ABOUT THIS TASK » Take from the material every line containing the string "zlib" and copy it.

- - - -

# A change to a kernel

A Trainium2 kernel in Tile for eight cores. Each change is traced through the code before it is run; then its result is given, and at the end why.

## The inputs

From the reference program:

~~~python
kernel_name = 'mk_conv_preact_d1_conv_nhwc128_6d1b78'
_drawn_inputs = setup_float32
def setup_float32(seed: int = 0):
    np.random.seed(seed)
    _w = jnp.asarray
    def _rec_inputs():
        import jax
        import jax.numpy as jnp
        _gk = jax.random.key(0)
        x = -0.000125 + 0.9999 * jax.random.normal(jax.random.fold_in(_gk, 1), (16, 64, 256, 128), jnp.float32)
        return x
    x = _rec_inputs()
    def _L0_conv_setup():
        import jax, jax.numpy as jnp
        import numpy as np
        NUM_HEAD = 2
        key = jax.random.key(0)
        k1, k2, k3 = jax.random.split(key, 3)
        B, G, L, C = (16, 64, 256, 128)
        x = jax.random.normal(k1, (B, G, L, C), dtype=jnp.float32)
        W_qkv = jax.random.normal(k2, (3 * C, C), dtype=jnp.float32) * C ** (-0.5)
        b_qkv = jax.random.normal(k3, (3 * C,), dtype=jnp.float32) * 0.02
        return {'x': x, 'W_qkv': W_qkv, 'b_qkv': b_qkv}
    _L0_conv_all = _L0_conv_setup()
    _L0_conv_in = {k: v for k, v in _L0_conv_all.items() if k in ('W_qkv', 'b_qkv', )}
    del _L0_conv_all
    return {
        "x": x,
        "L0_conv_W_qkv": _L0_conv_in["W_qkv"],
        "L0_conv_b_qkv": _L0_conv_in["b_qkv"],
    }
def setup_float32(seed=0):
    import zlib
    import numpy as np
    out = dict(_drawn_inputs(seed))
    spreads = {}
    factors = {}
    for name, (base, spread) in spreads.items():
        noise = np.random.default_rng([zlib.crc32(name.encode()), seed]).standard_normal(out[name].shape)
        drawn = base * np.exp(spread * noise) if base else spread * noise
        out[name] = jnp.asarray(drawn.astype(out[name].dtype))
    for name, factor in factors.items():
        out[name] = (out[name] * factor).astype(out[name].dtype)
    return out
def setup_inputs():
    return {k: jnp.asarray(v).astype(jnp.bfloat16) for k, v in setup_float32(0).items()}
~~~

- - - -

RESPONSE »
    import zlib
        noise = np.random.default_rng([zlib.crc32(name.encode()), seed]).standard_normal(out[name].shape)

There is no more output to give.